Et qui sont ces randonneurs qui sillonnent le vignoble? Des promeneurs sac au dos, surtout, romands ou alémaniques. Mais aussi un afflux considérable de touristes étrangers. A Chexbres, entre cinq et huit cars de Japonais s’arrêtent quotidiennement sur la place de la Gare durant l’été depuis quelques années, témoigne Natascha Morel, responsable d’un des trois Points «i» du périmètre inscrit.

Du côté des deux petits trains touristiques du lieu, on confirme: la clientèle est de plus en plus internationale. Depuis deux ans, elle vient même de Chine, d’Inde, du Japon et de Russie.

Partager des valeurs
Alors que le monde entier se promène dans les vignes de Lavaux depuis son inscription à l’Unesco, on continue pourtant d’entendre que rien n’est fait pour profiter de cet afflux. Et on montre du doigt son gestionnaire, dont on se demande bien à quoi il sert.

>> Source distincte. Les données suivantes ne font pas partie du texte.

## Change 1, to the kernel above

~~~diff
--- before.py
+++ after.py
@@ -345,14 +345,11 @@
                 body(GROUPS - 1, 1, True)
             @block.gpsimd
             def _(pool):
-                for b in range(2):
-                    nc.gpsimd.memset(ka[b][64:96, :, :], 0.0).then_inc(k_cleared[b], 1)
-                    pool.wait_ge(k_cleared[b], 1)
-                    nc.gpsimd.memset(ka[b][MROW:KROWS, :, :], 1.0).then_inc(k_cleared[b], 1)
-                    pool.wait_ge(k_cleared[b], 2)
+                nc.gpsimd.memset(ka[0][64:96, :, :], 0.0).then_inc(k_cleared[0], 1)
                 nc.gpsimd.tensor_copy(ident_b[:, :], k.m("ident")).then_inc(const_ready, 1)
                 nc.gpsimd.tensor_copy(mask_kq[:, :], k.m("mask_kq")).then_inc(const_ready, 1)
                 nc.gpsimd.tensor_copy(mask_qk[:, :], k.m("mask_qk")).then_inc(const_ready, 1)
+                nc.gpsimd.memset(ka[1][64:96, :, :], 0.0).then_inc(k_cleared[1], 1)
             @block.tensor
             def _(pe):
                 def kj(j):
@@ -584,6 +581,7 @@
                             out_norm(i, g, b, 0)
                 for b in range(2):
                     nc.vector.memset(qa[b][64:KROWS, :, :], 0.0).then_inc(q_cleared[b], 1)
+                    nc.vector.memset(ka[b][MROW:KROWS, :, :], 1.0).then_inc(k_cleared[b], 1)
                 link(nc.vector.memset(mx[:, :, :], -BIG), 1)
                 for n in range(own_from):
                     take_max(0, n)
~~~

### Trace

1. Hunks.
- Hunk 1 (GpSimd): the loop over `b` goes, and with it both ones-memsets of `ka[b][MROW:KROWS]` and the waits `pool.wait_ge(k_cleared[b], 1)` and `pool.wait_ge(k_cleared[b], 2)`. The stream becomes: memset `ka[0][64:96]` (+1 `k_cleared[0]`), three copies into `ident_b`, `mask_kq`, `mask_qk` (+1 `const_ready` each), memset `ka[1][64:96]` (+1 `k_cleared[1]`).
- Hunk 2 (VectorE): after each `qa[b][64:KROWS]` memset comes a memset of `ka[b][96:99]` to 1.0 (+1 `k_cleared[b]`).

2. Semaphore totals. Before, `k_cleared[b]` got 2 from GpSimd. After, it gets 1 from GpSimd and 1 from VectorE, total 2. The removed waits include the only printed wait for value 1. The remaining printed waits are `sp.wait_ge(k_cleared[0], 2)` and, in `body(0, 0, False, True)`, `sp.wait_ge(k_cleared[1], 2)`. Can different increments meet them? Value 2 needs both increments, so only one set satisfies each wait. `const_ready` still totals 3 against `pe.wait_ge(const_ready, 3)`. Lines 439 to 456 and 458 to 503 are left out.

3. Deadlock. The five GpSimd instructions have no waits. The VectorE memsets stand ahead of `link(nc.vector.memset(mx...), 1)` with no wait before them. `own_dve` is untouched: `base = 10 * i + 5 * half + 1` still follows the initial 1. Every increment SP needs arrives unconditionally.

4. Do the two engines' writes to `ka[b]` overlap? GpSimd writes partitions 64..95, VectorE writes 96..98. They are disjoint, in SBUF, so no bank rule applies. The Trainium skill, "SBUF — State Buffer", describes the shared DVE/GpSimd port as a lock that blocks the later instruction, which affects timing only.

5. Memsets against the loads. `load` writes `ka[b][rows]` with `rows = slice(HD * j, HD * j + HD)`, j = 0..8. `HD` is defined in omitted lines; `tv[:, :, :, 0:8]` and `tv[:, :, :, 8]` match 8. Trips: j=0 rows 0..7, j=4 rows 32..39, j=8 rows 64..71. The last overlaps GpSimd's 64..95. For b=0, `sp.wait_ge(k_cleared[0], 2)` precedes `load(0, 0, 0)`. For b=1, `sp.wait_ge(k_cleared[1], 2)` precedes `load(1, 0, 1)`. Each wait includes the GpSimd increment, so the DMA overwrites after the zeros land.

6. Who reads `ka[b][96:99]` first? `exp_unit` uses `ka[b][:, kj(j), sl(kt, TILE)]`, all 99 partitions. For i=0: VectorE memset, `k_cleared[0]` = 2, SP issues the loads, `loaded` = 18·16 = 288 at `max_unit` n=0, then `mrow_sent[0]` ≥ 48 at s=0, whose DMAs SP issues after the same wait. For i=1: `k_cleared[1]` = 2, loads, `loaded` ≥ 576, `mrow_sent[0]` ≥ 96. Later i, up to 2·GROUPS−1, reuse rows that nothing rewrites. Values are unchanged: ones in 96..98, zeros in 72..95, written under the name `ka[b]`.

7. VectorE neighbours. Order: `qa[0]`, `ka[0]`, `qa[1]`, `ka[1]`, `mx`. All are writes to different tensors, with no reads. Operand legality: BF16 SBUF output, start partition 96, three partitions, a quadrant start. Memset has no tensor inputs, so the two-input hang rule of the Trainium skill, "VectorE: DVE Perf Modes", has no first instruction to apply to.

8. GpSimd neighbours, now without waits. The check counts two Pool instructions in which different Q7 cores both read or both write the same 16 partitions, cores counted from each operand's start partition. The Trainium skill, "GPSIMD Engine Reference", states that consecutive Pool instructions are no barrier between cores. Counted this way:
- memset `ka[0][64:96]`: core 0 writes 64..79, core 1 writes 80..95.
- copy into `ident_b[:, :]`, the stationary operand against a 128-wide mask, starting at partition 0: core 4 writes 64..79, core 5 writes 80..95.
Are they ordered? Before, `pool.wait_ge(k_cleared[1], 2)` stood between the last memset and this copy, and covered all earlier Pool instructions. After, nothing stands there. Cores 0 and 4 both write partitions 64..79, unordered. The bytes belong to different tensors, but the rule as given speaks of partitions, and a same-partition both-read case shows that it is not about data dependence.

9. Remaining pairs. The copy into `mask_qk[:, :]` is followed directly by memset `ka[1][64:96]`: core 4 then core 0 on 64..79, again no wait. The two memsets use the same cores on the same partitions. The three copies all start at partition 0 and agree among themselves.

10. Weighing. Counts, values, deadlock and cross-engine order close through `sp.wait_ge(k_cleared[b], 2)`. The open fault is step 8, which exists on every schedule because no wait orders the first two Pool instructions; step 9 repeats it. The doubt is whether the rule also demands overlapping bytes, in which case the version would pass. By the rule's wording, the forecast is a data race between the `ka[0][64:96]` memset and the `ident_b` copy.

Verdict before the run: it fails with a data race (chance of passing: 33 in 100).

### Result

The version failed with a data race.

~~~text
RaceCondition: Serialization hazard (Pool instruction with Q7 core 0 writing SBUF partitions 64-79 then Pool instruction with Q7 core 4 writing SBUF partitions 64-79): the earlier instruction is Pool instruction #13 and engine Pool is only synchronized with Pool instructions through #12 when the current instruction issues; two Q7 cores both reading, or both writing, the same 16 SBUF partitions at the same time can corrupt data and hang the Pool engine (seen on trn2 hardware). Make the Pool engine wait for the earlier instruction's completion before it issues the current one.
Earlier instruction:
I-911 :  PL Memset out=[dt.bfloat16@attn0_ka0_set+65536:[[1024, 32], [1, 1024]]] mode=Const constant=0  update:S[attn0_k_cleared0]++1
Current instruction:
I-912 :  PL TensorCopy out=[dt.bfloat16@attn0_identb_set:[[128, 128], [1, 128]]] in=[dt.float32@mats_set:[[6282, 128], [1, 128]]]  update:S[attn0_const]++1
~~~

Pas de quoi déstabiliser Emmanuel Estoppey, au chevet du vignoble inscrit depuis 2009. Evénement symbolique: il vient de quitter les locaux de Montreux-Vevey Tourisme pour installer son bureau à Chexbres, sous l’administration communale. «Il y a un gros travail à faire avec la population et les autorités pour faire comprendre que la finalité d’un site inscrit n’est pas d’être une pompe à touristes, explique-t-il. Le tourisme doit rester un outil parmi d’autres pour partager les valeurs universelles pour lesquelles Lavaux est reconnu.»

Pour cela, le gestionnaire travaille d’arrache-pied, en collaboration notamment avec l’Université de Lausanne, sur plusieurs documents et projets à l’attention des écoles et des promeneurs pour valoriser ce patrimoine viticole. En lien étroit avec les gestionnaires d’autres sites inscrits en Suisse et ailleurs, Emmanuel Estoppey témoigne: «Partout, une désillusion de la population suit directement l’inscription.»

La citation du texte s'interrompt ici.